Difficile presentare l’eclettico Simone Rugiati. Chef toscano, personaggio televisivo, presentatore, autore di libri, proprietario del Foodloft, ideatore di una linea di giacche da chef funzionali e anche uno dei cinque chef europei di alto profilo partner dell’agenzia dell’ONU World Food Programme. Grazie al suo carattere esuberante e alla sua immediata spontaneità è riuscito a diffondere la sua idea di cucina genuina in tutte le case italiane, conquistando un pubblico ampio ed eterogeneo, dai giovani agli adulti. MANINTOWN lo ha incontrato nella sua Factory House, una location dinamica che ha ospitato la speciale cena gourmet organizzata da StarCasinò: due fortunati vincitori al torneo di slot machine hanno donato ai loro cari una serata esclusiva in compagnia dello chef, con cui si sono divertiti a ultimare la preparazione del menu ispirato alla Festa della Donna, ai colori vivaci e alla consistenza granulosa delle mimose.

Come definiresti il tuo stile in cucina?

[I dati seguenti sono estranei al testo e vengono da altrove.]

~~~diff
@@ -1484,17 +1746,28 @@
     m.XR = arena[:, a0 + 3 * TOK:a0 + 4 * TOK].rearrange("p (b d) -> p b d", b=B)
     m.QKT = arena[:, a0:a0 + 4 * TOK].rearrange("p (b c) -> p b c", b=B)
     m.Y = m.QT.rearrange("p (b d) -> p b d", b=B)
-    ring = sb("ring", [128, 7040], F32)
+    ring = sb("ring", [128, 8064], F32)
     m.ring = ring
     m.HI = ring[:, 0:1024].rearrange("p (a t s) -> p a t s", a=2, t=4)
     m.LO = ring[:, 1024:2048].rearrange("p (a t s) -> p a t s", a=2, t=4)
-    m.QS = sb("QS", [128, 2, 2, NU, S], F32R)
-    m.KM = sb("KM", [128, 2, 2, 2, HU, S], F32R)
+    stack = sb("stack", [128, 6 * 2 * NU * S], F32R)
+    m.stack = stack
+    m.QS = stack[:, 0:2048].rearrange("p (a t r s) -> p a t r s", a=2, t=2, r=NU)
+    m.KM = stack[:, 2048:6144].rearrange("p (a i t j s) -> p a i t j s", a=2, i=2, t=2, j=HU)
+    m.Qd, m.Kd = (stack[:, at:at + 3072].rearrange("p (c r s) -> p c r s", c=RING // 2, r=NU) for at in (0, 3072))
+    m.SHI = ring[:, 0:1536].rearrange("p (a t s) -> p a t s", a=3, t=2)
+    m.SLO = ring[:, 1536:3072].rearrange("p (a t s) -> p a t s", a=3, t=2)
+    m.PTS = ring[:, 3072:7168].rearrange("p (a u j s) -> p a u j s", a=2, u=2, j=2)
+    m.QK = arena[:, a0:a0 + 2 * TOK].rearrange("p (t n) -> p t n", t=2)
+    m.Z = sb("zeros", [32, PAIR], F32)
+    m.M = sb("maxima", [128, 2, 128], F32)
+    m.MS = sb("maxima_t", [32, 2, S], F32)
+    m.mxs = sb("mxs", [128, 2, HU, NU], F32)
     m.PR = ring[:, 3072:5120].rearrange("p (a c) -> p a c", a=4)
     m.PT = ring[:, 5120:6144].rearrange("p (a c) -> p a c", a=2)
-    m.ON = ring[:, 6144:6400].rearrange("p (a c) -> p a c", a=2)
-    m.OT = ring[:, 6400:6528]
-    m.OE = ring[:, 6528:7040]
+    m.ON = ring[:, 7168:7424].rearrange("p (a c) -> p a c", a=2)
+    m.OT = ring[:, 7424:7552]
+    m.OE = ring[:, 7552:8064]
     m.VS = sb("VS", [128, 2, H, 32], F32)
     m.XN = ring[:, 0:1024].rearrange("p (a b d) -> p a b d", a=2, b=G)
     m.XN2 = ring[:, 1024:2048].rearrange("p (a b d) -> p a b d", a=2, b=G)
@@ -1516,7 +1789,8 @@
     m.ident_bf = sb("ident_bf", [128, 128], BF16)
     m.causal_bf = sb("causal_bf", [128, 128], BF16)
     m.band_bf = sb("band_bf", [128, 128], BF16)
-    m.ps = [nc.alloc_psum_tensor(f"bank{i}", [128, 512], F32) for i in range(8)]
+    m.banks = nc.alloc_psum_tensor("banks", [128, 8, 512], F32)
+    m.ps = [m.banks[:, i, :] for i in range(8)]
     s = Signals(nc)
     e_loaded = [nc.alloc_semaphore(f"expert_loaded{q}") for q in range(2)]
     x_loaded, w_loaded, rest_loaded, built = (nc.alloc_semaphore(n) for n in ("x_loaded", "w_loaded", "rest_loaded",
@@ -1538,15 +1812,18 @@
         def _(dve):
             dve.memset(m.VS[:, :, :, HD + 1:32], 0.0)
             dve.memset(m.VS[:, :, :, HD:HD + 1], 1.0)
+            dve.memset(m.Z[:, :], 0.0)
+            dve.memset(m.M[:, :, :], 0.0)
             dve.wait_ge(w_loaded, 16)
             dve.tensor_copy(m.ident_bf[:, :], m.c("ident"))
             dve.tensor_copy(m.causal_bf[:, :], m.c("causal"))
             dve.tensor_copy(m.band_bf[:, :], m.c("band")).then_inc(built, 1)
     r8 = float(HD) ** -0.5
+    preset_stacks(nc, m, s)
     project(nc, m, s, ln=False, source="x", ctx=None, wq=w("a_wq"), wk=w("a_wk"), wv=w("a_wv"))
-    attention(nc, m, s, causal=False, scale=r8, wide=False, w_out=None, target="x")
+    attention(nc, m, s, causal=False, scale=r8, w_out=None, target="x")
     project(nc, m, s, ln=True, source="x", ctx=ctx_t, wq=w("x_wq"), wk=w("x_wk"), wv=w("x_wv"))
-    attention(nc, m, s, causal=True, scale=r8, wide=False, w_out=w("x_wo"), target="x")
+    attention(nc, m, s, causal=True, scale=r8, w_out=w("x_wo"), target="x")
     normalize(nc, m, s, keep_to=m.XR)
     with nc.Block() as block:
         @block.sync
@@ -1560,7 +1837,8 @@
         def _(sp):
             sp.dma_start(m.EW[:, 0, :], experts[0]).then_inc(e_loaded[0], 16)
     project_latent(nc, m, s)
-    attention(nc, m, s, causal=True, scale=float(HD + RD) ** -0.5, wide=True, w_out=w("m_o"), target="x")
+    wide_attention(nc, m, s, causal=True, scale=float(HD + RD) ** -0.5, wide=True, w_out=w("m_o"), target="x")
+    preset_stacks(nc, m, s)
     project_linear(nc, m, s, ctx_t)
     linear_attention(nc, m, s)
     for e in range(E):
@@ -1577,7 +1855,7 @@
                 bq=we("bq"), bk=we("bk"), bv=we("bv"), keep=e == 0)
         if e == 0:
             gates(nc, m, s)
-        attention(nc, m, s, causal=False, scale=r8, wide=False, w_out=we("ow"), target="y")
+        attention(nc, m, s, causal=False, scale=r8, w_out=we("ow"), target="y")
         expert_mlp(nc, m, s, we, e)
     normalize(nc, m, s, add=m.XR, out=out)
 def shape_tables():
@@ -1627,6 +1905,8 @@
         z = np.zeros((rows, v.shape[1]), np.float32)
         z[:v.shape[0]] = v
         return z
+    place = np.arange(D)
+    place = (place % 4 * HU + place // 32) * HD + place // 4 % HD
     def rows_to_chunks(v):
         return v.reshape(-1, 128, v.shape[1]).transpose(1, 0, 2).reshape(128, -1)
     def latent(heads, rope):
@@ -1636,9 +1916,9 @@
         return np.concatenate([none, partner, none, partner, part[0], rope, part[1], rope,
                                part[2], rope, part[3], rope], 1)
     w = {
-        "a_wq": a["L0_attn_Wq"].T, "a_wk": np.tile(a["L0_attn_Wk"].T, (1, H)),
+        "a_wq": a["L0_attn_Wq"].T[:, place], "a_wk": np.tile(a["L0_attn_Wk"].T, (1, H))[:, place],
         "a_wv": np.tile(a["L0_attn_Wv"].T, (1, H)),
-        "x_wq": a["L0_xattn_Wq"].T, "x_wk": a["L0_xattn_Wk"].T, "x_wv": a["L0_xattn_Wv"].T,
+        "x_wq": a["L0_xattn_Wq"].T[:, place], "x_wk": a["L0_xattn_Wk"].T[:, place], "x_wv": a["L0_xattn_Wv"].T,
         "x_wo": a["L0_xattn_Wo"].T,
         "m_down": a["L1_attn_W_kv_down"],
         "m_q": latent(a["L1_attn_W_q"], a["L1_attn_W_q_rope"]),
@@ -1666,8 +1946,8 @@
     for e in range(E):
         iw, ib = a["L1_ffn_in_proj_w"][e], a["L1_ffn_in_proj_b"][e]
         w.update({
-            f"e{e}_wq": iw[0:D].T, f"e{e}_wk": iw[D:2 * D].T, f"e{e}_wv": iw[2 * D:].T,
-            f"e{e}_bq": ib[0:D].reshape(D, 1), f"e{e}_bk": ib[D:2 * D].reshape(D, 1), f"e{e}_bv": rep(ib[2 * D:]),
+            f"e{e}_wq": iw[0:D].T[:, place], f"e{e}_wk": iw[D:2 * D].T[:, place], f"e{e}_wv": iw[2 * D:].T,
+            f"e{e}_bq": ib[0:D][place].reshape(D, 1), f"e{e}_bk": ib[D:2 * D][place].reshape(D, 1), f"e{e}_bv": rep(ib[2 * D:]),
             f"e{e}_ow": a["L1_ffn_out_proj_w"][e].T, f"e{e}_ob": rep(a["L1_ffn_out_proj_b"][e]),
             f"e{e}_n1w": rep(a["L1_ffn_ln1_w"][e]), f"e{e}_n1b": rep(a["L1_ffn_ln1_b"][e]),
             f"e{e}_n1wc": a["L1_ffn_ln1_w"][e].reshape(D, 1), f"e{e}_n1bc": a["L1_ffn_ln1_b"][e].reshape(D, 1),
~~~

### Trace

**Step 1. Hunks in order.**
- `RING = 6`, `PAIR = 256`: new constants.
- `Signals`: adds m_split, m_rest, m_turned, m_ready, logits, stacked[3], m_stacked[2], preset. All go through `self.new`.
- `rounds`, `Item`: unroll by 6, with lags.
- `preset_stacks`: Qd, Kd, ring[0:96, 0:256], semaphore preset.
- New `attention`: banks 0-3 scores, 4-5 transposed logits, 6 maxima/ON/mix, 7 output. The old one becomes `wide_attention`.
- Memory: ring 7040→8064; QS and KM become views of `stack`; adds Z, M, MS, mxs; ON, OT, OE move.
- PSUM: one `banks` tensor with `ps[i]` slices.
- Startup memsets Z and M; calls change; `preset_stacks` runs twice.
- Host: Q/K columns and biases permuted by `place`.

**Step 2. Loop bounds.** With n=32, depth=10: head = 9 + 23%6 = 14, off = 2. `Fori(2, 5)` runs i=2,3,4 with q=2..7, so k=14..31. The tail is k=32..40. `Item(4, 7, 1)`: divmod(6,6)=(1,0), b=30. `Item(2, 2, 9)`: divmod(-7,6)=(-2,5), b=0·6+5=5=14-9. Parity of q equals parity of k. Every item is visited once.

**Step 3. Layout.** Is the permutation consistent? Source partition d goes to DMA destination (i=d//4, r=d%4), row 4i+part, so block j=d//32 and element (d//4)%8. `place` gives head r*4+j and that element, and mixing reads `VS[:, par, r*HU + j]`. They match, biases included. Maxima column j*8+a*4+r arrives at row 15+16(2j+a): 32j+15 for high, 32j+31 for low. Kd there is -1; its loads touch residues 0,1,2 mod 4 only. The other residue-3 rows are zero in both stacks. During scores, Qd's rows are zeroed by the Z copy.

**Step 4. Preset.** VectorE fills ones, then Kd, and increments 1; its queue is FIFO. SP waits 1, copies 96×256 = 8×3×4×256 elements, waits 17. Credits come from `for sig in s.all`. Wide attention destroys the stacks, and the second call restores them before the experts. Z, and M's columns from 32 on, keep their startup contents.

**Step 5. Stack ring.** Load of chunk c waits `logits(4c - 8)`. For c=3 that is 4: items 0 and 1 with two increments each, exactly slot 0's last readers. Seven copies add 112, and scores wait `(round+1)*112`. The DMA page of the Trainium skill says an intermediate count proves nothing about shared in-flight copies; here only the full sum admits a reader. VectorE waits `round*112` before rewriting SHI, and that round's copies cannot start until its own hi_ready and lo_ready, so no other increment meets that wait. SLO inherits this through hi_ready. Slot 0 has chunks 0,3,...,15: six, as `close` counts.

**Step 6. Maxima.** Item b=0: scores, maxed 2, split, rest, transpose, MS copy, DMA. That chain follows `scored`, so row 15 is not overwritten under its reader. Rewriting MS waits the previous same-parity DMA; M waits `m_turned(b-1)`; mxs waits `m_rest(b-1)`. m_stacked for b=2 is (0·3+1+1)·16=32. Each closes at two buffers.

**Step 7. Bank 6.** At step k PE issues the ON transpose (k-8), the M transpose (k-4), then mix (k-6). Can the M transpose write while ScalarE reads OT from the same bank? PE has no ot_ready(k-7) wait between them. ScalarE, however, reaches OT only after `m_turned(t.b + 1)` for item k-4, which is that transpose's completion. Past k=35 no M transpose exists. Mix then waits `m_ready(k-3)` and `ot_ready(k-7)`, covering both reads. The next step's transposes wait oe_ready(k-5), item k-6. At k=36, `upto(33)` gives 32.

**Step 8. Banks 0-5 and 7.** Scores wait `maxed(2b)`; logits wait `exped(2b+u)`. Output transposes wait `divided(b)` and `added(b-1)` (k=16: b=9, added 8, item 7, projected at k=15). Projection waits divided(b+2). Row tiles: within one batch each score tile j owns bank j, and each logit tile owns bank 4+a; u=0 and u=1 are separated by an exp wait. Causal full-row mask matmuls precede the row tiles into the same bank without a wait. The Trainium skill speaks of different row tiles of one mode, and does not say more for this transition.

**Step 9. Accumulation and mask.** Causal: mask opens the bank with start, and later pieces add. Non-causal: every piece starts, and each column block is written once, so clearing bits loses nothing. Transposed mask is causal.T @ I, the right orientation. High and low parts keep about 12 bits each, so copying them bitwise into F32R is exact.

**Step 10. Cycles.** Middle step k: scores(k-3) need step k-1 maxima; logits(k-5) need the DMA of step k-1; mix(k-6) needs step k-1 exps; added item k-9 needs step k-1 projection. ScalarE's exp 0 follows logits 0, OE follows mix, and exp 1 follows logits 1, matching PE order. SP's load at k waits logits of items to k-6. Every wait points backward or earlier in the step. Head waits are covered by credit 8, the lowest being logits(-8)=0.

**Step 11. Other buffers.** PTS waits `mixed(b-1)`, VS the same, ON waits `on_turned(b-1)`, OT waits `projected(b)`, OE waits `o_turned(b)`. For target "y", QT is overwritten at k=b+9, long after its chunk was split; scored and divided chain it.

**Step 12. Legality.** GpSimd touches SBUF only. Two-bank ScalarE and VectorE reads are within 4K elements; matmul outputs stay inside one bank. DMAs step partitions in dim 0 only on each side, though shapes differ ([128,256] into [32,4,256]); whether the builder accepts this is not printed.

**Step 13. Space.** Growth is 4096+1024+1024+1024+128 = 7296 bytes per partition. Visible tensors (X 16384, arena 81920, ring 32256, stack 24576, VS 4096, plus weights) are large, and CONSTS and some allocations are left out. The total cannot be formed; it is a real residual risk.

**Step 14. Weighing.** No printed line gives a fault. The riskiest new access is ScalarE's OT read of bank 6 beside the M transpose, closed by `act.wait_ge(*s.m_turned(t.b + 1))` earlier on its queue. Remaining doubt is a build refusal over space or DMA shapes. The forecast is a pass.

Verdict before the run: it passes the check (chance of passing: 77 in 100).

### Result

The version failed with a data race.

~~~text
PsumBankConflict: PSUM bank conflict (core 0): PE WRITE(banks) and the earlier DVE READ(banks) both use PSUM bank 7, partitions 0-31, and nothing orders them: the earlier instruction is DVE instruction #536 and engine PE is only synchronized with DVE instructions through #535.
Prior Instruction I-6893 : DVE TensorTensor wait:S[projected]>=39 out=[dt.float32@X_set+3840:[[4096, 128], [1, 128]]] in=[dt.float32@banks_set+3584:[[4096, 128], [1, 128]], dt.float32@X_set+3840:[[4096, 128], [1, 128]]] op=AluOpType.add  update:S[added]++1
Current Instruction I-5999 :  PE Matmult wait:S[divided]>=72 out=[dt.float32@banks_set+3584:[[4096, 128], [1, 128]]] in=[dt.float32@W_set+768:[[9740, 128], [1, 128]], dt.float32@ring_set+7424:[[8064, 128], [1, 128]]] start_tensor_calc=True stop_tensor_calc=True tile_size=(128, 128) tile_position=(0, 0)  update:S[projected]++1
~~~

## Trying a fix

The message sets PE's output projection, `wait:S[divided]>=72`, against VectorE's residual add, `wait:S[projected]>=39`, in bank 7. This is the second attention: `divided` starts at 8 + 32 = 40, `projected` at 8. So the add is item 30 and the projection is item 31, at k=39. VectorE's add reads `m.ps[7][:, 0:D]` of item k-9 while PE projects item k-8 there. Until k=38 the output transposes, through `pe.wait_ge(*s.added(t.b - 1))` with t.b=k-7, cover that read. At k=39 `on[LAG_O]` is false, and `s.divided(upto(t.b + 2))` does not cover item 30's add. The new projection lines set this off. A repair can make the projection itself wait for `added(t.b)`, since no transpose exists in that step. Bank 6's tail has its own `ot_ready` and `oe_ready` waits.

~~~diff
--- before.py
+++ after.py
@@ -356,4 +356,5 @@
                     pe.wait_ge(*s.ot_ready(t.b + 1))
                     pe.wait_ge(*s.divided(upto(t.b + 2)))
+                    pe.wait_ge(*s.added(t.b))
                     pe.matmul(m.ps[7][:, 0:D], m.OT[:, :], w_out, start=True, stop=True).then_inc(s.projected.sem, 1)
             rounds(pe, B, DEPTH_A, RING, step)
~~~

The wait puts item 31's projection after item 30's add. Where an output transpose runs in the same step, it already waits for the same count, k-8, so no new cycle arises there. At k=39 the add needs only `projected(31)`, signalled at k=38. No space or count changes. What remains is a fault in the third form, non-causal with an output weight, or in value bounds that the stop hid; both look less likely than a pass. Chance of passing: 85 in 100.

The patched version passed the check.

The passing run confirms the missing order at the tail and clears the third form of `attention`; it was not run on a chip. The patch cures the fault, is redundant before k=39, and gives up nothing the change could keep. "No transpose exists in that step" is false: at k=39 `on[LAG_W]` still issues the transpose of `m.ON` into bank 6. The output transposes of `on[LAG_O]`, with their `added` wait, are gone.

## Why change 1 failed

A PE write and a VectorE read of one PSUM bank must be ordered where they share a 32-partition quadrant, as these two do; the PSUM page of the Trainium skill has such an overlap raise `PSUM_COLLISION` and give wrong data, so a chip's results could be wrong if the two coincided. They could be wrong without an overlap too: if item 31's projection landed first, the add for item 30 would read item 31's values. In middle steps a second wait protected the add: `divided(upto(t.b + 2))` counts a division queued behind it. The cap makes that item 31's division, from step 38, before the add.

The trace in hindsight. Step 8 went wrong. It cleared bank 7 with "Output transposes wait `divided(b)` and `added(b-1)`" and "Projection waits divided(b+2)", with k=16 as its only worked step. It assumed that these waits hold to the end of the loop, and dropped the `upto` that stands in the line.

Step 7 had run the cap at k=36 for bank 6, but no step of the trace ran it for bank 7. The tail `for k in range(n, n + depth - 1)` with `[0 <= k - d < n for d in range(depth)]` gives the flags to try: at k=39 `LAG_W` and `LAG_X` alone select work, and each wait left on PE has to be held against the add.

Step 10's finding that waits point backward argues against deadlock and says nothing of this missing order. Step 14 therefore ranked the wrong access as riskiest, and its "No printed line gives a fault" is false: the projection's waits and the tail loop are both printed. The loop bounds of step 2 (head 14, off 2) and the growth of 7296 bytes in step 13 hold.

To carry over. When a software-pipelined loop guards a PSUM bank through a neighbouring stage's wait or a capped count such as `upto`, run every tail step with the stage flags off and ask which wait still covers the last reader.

E quello che ti caratterizza nella vita di tutti i giorni?
Una cosa in comune in entrambi i casi è la materia prima. Sono una persona che prima di tutto guarda alla sostanza. Certo, mi piace anche l’effimero, come viziarmi con alcune cose di cui sono appassionato, per esempio da piccolo non potevo permettermi l’attrezzatura da pesca “figa”, mentre ora, durante i miei viaggi tropicali, vado a comprare le mie attrezzature strafighe. Prima del vezzo, però, sono concreto e punto sulla sostanza. Non guardo la marca, ma la funzionalità e la concretezza. È quello che cerco anche nei collaboratori, in coloro con cui posso aprirmi o raccontarmi di più. Quando trovo questa peculiarità do tantissima fiducia, anche a costo di sbagliare. Questo è un po’ il mio motto. Della moda in cucina mi è sempre importato il giusto e l’ho sempre dimostrato. Siamo in Italia, dovremmo cercare di non andare dietro alle mode, ma di dettare la tradizione, rivisitata con la tecnologia, la conoscenza, la cultura del cibo. Quando il cibo, invece, si fa effimero e manca la sostanza, allora diventa un brutto segno, perché noi siamo quello che mangiamo. Con i vestiti, invece, sono più lunatico. Magari i giorni in cui ho degli appuntamenti mi presento con un felpone e le Nike, perché ho lavorato come un matto il giorno prima e voglio star comodo. Non me ne vergogno, perché sono così. Invece il giorno dopo vado con l’abito, perché è il mio giorno libero e non devo correre da una parte all’altra e posso vestirmi bene.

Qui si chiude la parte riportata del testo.